We all know them. Those people who can seemingly eat at will and never gain an ounce. Those people blessed with a fast metabolism. If you feel cursed with a slow metabolism, there is encouraging news--you can help speed up your metabolism through a program of diet and exercise.
Components of Metabolism
Your total daily metabolic rate consists of your basal metabolic rate, or the amount of energy required to maintain vital functions such as breathing; the thermic effect of exercise, or the amount of energy to fuel exercise activities; and the thermic effect of food, which includes the energy used in chewing, swallowing, peristalsis, digestion, absorption and excretion. There are many ways to raise your metabolic rate by the influence of your diet on the thermic effect of food.
Increase Dietary Protein
The typical American diet consists of approximately 58 percent carbohydrates, 30 percent fat and 12 percent protein. Foods rich in carbohydrates and fats are relatively easy to digest and do not require large amounts of metabolic energy. Increasing the percentage of lean proteins in your diet, from sources such as fish and poultry, will utilize greater amounts of metabolic energy and raise your daily metabolic rate. Some diet programs recommend up to 40 percent protein in the diet.

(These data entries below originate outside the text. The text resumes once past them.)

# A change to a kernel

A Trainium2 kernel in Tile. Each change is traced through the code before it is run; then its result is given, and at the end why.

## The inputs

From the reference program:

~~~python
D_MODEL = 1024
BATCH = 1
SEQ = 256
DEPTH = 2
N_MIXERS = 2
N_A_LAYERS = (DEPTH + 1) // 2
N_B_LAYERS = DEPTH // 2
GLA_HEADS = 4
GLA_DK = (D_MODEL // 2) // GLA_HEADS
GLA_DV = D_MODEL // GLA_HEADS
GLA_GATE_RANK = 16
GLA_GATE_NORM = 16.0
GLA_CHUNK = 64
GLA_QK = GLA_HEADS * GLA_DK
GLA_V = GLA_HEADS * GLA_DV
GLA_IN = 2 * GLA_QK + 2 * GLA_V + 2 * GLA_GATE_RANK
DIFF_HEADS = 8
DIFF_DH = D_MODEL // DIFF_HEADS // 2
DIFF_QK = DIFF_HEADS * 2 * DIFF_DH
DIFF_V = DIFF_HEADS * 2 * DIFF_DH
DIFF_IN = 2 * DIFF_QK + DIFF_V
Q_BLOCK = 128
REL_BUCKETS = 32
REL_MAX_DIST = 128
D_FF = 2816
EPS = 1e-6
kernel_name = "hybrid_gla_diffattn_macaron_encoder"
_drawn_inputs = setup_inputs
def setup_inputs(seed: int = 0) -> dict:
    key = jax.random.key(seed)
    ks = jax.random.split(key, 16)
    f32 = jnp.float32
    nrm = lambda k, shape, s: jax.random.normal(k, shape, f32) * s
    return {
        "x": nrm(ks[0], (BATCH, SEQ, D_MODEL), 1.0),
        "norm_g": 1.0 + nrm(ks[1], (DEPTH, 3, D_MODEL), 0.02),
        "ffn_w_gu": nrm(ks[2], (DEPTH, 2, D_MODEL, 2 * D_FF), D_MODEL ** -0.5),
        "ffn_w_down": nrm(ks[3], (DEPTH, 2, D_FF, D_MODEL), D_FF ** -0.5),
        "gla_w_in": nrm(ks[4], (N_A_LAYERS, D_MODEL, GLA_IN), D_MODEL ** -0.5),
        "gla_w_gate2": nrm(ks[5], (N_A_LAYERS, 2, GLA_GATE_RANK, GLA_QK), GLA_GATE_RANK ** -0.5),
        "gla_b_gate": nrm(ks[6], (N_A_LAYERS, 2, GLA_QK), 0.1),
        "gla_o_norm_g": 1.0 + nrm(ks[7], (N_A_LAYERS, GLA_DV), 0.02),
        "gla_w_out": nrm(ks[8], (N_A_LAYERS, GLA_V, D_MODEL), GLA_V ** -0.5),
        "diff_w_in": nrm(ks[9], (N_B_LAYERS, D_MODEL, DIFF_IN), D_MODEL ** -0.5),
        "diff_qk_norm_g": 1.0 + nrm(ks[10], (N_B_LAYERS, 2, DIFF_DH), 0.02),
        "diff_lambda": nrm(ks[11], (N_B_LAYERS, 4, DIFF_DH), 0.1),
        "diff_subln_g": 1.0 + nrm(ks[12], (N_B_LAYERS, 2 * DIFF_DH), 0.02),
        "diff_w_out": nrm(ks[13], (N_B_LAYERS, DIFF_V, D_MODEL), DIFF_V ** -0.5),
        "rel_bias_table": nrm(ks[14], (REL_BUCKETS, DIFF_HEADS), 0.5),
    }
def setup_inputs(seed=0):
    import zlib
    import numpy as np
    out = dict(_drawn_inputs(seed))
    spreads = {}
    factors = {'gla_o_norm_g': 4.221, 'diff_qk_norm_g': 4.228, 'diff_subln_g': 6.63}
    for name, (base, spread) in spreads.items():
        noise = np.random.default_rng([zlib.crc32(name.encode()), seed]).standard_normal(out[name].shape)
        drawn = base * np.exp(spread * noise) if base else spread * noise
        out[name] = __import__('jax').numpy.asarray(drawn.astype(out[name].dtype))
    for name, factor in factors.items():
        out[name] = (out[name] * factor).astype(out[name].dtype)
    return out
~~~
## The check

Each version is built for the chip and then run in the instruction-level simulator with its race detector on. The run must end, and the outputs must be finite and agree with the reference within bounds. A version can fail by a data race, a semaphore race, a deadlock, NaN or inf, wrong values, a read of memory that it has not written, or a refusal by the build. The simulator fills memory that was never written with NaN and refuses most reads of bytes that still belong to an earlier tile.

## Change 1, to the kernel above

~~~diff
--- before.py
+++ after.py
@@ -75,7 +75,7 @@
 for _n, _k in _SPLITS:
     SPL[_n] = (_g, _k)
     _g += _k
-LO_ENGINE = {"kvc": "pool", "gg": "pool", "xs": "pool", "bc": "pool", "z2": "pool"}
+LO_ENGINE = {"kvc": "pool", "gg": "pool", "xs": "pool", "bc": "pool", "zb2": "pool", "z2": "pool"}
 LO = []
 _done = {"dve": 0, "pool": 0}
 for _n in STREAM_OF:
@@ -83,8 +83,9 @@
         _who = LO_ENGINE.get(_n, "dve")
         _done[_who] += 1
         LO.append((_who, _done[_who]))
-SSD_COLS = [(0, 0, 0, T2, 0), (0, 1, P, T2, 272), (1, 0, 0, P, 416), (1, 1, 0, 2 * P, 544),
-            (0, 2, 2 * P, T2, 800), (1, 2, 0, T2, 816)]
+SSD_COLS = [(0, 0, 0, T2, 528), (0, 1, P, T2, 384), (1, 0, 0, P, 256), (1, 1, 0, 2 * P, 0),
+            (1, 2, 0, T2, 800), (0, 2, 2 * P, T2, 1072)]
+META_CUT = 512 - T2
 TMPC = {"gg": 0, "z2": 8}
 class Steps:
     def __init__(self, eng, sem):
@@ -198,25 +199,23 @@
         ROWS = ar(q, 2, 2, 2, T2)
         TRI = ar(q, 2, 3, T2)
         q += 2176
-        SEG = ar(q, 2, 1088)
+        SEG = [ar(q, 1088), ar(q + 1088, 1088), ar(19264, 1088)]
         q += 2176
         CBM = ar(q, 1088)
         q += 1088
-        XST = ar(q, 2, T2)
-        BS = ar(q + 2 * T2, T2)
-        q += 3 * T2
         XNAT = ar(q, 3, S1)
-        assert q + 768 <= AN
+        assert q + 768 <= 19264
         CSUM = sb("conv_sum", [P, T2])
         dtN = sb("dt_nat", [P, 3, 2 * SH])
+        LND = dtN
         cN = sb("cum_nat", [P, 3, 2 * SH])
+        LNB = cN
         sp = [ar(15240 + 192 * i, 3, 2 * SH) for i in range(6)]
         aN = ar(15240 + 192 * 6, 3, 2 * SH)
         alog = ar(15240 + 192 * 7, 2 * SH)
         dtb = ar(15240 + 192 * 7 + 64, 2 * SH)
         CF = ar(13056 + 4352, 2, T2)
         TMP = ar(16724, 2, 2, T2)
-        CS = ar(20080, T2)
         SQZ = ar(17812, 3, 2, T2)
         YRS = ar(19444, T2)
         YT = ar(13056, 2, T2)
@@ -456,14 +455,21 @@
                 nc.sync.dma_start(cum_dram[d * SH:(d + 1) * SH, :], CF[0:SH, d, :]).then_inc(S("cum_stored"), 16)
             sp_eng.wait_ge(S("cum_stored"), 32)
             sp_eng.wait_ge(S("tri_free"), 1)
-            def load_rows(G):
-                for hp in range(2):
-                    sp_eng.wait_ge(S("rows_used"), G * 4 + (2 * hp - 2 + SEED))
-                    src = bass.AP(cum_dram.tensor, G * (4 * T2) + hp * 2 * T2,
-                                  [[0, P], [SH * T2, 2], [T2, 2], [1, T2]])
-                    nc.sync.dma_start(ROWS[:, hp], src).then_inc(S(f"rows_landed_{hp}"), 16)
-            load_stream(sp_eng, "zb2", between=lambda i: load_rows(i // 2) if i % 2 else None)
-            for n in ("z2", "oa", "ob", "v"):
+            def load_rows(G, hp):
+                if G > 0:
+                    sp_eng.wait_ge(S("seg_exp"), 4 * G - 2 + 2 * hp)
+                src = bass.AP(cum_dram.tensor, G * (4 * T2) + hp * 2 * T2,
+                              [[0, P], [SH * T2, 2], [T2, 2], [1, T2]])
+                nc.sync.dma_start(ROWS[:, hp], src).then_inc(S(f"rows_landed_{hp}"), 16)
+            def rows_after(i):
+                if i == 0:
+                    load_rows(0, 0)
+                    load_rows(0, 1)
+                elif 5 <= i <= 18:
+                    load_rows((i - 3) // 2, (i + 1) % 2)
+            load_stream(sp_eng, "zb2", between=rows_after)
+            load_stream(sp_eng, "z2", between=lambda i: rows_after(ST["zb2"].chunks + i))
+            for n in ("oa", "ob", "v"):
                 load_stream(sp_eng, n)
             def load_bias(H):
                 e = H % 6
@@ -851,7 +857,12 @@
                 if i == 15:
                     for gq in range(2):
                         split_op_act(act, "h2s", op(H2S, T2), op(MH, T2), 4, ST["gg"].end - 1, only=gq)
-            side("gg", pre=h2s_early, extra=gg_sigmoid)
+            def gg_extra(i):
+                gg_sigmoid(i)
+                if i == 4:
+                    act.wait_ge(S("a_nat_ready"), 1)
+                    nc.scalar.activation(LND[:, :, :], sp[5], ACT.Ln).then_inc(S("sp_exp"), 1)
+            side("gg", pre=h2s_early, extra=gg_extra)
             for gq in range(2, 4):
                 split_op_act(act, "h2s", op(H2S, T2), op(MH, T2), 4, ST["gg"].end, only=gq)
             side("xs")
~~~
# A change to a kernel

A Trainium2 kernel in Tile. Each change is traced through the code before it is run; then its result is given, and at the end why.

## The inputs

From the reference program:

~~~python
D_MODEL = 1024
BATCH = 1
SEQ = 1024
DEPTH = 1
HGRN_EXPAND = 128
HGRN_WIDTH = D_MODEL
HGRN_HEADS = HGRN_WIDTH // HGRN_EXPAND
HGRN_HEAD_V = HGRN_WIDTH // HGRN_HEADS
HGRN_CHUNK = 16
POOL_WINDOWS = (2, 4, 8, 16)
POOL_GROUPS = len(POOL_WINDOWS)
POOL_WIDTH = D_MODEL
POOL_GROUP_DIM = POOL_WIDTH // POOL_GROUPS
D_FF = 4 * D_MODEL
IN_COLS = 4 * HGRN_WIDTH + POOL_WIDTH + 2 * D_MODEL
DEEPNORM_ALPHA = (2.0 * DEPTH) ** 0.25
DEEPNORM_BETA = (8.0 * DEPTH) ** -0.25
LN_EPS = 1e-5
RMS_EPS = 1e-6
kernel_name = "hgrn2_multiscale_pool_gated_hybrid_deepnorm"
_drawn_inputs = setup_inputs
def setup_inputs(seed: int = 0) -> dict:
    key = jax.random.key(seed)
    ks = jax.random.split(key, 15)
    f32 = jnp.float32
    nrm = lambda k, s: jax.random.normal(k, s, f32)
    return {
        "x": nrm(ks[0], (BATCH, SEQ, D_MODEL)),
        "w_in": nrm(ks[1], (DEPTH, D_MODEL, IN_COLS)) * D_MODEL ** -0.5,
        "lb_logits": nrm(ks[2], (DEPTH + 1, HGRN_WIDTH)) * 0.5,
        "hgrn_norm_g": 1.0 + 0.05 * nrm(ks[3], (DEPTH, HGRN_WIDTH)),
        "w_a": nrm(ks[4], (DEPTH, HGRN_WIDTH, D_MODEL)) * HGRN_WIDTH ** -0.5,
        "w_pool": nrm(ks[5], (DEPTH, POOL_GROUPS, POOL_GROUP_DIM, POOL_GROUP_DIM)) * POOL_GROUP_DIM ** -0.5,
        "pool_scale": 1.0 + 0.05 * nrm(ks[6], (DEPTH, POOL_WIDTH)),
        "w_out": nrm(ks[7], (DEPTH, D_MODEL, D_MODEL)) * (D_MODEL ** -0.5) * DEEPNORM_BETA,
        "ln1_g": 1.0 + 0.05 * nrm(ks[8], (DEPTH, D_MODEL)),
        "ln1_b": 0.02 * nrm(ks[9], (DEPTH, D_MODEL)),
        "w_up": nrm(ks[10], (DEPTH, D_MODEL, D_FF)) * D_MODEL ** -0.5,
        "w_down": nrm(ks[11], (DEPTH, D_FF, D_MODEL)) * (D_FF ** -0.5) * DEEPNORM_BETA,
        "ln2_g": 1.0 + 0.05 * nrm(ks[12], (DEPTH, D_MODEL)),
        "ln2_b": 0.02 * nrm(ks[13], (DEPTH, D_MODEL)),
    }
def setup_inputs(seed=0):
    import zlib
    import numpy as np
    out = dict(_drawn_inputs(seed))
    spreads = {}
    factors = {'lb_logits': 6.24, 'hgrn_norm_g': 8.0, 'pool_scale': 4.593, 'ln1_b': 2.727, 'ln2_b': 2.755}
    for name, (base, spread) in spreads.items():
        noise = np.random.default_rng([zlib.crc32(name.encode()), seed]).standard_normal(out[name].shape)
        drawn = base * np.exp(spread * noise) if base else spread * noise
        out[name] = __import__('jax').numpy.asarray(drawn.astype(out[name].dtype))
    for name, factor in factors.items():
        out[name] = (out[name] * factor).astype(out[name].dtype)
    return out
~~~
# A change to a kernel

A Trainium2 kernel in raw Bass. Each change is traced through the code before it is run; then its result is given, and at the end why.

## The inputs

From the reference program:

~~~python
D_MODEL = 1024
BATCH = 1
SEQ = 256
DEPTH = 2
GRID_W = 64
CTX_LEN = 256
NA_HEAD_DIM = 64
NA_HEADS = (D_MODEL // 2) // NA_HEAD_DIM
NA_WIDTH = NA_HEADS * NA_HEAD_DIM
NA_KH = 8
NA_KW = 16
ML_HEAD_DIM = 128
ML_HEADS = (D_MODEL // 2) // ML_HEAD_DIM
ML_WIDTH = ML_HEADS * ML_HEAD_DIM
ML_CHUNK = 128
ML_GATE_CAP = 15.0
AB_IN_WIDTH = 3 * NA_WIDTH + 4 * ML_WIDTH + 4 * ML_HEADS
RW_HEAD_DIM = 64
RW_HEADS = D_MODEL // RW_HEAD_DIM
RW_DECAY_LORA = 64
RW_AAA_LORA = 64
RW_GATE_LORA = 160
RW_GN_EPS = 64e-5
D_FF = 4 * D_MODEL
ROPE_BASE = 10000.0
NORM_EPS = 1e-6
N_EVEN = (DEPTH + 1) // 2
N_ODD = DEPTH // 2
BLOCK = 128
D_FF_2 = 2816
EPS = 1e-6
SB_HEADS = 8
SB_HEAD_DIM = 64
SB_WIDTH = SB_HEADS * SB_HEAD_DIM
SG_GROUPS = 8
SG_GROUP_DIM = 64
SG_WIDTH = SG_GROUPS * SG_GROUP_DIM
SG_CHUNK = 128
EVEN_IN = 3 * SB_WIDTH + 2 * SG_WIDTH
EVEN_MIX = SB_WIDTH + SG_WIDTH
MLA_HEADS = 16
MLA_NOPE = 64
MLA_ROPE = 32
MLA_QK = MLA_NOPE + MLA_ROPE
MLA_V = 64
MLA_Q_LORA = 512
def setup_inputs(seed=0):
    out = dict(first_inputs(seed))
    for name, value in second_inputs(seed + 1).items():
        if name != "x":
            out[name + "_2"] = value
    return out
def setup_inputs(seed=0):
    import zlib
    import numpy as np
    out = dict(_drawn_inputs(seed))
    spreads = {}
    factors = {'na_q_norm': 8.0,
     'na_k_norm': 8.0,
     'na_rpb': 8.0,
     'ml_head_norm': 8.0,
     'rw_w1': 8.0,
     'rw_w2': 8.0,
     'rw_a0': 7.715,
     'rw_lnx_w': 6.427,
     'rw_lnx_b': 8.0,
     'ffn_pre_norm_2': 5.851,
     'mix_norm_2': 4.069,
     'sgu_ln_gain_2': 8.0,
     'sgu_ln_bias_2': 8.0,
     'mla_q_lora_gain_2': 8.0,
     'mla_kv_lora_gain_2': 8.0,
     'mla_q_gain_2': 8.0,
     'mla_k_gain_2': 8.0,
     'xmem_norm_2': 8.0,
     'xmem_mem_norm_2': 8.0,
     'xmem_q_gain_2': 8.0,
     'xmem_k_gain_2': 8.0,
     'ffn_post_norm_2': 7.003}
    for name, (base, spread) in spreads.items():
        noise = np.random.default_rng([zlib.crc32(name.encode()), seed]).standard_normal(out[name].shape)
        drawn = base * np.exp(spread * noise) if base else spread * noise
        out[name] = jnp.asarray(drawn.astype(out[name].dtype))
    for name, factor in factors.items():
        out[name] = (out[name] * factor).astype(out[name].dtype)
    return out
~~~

Increase Complex Carbohydrates
Simple carbohydrates, or sugars, and highly refined complex carbohydrates such as the starch in white bread, are fairly easy to digest and don't require much metabolic energy. Increasing your intake of unrefined complex carbohydrates will challenge your digestive system to work harder and consume more metabolic energy in the process. Increase your intake of whole grain and multigrain starches in your daily diet.
Eat Smaller and More Frequent Meals
Each time you sit down to eat, regardless of the amount of food consumed, you activate your digestive system and it begins to consume metabolic energy. Without increasing the total amount of food you eat, break your daily food consumption down into six small meals, rather than the more traditional three large meals. Activating your digestive system system more frequently, without adding more calories to your daily intake, will add to the increase in your daily metabolic rate.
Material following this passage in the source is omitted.